Art Theft: The A Lot Of Intriguing and Famous Cases in History



Art theft is an ancient and complex criminal activity. When you look at the some of the most famous cases of art thefts in history, you see thoroughly planned operations that involve art dealers, art fakers, mobsters, ransoms, and millions of dollars. Here you can check out about some of the most well-known cases of art theft in the history.

The First Theft:
The first documented case of art theft was in 1473, when two panels of altarpiece of the Last Judgment by the Dutch painter Hans Memling were stolen. While the triptych was being transported by ship from the Netherlands to Florence, the ship was attacked by pirates who took it to the Gdansk cathedral in Poland. Nowadays, the piece is shown at the National Museum in Gdansk where it was recently moved from the Basilica of the Presumption.

The The Majority Of Famous Theft:
The most famous story of art theft includes among the most famous paintings on the planet and one of the most popular artists in history as a suspect. In the night of August 21, 1911, the Mona Lisa was taken out of the Louver. Right after, Pablo Picasso was jailed and questioned by the cops, but was released quickly.

It took about two years till the secret was solved by the Parisian cops. It ended up that the 30 × 21 inch painting was taken by one of the museum workers by the name of Vincenzo Peruggia, who merely carried it hidden under his coat. However, Peruggia did not work alone. The criminal offense was carefully carried out by a infamous bilker, Eduardo de Valfierno, who was sent out by an art faker who planned to make copies and sell them as if they were the original painting.

While Yves Chaudron, the art faker, was busy producing copies for the well-known work of art, Mona Lisa was still concealed at Peruggias home. Ultimately, Peruggia was caught by the authorities while trying to offer the painting to an art dealer from Florence, Italy.

The Most significant Theft in the USA:
The biggest art theft in United States took location at the Isabella Stewart Gardner Museum. On the night of March 18, 1990, a group of thieves using authorities uniforms burglarized the museum and took thirteen paintings whose cumulative worth was approximated at around 300 million dollars. The burglars http://kurtcriter.brandyourself.com/Links took two paintings and one print by Rembrandt, and works of Vermeer, Manet, Degas, Govaert Flinck, in addition to a French and a Chinese artifact.

Since https://www.yelp.com/biz/kurt-criter-denver-2 yet, none of the paintings have actually been found and the case is still unsolved. According to current rumors, the FBI are examining the possibility that the Boston Mob along with French art dealerships are linked to the criminal offense.

The Scream:
The painting by Edvard Munchs, The Scream, is probably the most demanded painting by art burglars in history. It has been taken twice and was just recently recovered. In 1994, throughout the Winter Season Olympics in Lillehammer, Norway, The Scream was stolen from an Oslo gallery by 2 burglars who broke through an open window, triggered the alarm and left a note saying: thanks for the bad security.
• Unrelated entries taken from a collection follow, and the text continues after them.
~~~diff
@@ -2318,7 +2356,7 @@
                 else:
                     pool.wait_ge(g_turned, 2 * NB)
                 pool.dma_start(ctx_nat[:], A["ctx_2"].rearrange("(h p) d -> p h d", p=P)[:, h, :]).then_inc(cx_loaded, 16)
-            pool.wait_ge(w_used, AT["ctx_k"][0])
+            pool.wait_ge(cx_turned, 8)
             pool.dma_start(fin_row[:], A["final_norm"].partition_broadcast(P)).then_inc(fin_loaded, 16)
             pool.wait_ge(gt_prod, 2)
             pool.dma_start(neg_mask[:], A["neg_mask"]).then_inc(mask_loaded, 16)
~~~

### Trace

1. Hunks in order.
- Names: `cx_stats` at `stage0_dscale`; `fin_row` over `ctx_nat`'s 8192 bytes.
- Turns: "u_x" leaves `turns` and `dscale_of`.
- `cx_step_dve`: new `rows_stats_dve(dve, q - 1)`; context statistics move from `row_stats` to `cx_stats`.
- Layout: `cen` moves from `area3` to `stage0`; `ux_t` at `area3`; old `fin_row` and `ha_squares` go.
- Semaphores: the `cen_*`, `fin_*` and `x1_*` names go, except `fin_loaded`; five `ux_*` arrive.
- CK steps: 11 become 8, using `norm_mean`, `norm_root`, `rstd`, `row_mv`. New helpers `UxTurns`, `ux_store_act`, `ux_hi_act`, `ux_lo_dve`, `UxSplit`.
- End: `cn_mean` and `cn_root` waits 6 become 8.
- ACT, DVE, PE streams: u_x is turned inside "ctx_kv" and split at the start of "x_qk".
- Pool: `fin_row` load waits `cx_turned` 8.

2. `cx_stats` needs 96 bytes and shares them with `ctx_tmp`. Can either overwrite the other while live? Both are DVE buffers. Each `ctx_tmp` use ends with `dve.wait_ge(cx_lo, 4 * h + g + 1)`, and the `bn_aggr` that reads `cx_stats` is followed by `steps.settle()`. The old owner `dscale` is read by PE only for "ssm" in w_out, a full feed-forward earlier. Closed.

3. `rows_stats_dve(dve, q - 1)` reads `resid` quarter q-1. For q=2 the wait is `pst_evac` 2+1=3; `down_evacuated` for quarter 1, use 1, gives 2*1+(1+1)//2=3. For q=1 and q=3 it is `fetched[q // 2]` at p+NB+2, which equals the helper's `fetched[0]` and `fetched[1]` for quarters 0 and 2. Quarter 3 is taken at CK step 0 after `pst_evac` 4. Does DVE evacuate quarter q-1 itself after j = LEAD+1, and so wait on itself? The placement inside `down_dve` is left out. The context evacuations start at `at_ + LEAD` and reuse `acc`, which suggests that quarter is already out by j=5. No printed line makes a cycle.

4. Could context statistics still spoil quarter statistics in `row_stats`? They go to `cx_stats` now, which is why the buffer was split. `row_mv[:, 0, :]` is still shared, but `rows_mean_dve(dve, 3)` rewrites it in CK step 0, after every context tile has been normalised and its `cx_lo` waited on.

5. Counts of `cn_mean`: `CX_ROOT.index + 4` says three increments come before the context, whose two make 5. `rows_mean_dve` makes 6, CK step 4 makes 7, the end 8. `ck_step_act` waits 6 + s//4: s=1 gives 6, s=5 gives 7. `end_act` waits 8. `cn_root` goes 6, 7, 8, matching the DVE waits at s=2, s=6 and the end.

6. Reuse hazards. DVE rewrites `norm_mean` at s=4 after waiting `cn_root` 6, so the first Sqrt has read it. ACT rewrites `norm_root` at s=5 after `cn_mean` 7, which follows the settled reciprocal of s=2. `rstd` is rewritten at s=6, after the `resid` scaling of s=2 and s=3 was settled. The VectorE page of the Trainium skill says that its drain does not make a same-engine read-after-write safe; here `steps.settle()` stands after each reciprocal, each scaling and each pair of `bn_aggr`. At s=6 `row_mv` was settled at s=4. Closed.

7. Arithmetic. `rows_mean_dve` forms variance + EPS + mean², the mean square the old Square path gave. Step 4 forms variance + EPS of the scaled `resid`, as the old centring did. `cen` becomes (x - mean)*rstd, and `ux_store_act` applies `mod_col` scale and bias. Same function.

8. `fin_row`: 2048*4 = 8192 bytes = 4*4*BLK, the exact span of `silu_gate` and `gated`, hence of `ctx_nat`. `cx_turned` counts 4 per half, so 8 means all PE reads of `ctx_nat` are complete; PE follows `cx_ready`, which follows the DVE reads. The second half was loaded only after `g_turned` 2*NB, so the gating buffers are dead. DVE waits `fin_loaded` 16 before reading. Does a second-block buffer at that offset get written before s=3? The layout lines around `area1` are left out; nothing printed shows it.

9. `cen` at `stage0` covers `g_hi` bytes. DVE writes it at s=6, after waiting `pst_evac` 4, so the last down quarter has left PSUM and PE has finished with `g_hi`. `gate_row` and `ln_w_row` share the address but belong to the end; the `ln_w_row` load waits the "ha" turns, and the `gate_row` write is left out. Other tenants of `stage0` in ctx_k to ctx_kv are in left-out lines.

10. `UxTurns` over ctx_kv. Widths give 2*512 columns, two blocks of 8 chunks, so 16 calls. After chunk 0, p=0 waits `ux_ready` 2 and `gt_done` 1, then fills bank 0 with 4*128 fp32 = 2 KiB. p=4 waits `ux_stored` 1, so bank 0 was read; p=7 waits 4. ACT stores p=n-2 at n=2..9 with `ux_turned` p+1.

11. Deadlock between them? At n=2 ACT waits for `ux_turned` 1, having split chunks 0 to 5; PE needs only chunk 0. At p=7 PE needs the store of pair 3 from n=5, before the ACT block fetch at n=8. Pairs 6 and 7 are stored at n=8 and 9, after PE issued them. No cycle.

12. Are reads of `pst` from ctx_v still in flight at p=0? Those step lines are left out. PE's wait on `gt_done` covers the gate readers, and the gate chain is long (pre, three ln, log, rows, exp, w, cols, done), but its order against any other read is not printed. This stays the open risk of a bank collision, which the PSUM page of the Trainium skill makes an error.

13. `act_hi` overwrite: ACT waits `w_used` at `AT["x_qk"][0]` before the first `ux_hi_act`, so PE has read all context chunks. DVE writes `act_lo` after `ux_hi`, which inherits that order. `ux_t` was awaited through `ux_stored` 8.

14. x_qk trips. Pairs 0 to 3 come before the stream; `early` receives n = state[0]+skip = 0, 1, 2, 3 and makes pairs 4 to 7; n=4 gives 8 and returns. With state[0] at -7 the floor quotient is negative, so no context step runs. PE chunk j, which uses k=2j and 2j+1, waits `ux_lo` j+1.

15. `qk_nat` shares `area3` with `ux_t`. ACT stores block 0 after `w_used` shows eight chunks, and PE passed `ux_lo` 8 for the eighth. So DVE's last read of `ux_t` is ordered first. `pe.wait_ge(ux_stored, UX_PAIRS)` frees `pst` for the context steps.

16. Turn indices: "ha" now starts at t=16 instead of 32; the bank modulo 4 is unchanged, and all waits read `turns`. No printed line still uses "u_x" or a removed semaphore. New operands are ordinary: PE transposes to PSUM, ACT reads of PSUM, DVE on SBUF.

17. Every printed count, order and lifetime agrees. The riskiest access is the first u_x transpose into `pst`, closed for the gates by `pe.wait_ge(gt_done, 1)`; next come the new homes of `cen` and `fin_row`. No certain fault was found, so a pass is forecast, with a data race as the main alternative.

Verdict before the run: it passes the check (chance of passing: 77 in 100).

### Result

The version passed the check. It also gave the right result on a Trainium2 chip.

3 months later on, the holders of the painting approached the Norwegian Government with an offer: 1 million dollars ransom for Edvard Munchs The Scream. The Federal government rejected the deal, but the Norwegian authorities collaborated with the British Authorities and the Getty Museum to organize a sting operation that restored the painting to where it belongs.

10 years later https://www.quora.com/profile/Kurt-Criter on, The Scream was taken once again from the Munch Museum. This time, the robbers utilized a gun and took another of Munchs painting with them. While Museum authorities waiting on the burglars to demand ransom loan, rumors claimed that both paintings were burned to hide evidence. Ultimately, the Norwegian authorities discovered the two paintings on August 31, 2006 but the realities on how they were recuperated are not understood.


When you look at the some of the most famous cases of art thefts in history, you see completely planned operations that involve art dealerships, art fakers, mobsters, ransoms, and millions of dollars. The most well-known story of art theft includes one of the most famous paintings in the world and one of the most well-known artists in history as a suspect. The criminal activity was carefully carried out by a infamous con man, Eduardo de Valfierno, who was sent by an art faker who planned to make copies and offer them as if they were the original painting.

Ultimately, Peruggia was captured by the authorities while attempting to sell the painting to an art dealership from Florence, Italy. The painting by Edvard Munchs, The Scream, is probably the most looked for after painting by art burglars in history.